For the entries below, the expected answer is the line with "ks = jax.random.split(key, 4)", the line with "scale_ff = 1.0 / np.sqrt(F)", and every line between them, exactly as written, and nothing more.

___

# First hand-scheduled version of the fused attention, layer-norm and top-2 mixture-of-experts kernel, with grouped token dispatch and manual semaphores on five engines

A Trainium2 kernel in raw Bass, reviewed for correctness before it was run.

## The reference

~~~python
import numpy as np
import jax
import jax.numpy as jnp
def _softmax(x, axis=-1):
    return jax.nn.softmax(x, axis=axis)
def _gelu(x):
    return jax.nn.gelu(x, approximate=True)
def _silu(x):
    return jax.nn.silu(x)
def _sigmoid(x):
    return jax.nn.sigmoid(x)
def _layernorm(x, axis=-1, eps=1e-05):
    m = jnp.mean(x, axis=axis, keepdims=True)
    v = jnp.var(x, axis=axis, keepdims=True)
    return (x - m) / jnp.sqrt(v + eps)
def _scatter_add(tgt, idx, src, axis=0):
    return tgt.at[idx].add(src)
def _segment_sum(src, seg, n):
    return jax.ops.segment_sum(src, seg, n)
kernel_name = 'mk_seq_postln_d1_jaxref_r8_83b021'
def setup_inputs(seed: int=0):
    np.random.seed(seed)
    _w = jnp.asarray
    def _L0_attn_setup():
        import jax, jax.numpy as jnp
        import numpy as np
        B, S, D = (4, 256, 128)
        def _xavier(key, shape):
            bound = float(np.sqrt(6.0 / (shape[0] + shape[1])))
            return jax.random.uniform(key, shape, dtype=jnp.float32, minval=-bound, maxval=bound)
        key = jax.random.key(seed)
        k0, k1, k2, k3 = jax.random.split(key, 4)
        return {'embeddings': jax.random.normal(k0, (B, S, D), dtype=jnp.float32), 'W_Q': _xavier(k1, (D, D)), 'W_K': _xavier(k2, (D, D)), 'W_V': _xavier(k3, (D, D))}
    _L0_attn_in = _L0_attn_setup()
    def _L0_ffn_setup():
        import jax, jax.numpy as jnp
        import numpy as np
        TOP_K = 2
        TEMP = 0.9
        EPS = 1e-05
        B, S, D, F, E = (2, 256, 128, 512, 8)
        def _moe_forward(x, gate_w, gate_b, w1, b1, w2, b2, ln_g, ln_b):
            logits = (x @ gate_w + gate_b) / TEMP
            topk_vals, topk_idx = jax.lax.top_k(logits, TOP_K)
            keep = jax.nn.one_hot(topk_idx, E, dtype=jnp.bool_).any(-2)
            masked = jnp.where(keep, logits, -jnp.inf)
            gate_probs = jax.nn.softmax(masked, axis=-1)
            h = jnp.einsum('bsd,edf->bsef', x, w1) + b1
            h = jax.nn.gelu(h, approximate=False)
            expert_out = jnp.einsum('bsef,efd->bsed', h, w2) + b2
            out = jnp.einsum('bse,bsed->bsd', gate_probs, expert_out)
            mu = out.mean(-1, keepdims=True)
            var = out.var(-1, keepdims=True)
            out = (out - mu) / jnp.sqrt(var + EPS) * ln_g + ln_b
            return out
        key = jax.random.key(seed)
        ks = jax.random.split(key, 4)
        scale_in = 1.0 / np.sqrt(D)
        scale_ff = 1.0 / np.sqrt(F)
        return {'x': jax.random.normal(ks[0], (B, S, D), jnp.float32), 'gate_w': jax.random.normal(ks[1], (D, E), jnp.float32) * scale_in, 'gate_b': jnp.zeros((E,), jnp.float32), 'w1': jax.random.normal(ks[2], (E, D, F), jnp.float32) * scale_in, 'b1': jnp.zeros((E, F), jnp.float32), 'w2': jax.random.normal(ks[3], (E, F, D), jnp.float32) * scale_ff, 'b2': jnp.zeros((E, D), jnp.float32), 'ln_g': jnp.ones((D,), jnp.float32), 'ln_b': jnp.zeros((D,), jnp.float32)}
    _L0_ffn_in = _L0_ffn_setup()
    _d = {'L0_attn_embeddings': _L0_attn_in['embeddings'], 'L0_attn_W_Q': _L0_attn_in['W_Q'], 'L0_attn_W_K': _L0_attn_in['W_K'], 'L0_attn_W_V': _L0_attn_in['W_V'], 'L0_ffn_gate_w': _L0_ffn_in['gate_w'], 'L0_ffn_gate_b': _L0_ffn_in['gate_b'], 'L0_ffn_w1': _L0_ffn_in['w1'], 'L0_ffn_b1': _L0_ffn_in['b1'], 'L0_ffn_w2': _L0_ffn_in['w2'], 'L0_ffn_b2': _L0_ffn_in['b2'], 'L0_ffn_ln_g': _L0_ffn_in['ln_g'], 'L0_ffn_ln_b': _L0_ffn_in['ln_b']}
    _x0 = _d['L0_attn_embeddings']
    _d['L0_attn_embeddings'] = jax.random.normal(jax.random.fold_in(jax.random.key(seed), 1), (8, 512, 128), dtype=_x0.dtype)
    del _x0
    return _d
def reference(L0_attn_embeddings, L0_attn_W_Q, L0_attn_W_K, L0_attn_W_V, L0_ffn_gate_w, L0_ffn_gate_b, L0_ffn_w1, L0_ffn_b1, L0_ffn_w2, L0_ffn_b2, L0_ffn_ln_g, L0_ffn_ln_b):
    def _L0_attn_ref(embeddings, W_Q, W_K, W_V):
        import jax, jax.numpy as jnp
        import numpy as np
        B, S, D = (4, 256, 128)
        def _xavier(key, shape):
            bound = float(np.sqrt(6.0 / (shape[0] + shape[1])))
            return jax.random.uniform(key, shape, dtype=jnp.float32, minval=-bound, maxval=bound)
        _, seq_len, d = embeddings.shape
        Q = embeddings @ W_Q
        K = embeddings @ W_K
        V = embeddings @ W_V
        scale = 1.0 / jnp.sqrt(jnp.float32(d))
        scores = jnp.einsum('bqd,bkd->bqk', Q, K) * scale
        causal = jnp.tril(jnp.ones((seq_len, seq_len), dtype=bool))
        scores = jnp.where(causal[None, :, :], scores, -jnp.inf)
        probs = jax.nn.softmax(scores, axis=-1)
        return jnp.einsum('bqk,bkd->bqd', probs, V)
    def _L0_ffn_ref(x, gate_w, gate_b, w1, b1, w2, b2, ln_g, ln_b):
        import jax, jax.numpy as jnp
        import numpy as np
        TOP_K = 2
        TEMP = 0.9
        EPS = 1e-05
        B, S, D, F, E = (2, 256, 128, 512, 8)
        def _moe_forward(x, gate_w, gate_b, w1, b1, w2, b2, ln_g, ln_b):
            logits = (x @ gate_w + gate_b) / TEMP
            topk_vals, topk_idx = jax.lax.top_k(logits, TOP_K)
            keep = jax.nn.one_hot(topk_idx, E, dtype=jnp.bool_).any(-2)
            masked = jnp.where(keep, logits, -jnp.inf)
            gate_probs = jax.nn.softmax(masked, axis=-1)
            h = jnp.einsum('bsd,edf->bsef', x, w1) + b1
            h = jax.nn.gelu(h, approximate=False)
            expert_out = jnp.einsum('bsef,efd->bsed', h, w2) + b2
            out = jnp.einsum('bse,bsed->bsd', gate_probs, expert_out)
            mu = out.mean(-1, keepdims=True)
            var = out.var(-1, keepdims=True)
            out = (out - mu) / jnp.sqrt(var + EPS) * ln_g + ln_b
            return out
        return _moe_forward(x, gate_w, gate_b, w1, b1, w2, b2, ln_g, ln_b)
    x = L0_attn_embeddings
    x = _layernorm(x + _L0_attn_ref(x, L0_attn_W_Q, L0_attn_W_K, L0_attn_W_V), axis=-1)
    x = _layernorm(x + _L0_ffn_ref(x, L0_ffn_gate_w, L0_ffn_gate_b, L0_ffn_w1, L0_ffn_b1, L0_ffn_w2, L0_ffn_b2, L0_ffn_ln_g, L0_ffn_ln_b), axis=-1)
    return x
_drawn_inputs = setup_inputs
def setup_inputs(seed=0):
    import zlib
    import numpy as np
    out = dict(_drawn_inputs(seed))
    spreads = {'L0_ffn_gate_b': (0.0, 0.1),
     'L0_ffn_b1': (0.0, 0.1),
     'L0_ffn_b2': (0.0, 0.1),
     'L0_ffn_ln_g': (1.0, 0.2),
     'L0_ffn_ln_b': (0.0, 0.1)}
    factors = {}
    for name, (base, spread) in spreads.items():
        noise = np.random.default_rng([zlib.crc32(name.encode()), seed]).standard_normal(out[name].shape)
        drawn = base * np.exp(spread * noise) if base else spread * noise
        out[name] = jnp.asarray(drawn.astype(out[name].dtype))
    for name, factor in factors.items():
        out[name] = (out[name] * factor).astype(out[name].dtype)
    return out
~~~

___

» TASK RESULT
        ks = jax.random.split(key, 4)
        scale_in = 1.0 / np.sqrt(D)
        scale_ff = 1.0 / np.sqrt(F)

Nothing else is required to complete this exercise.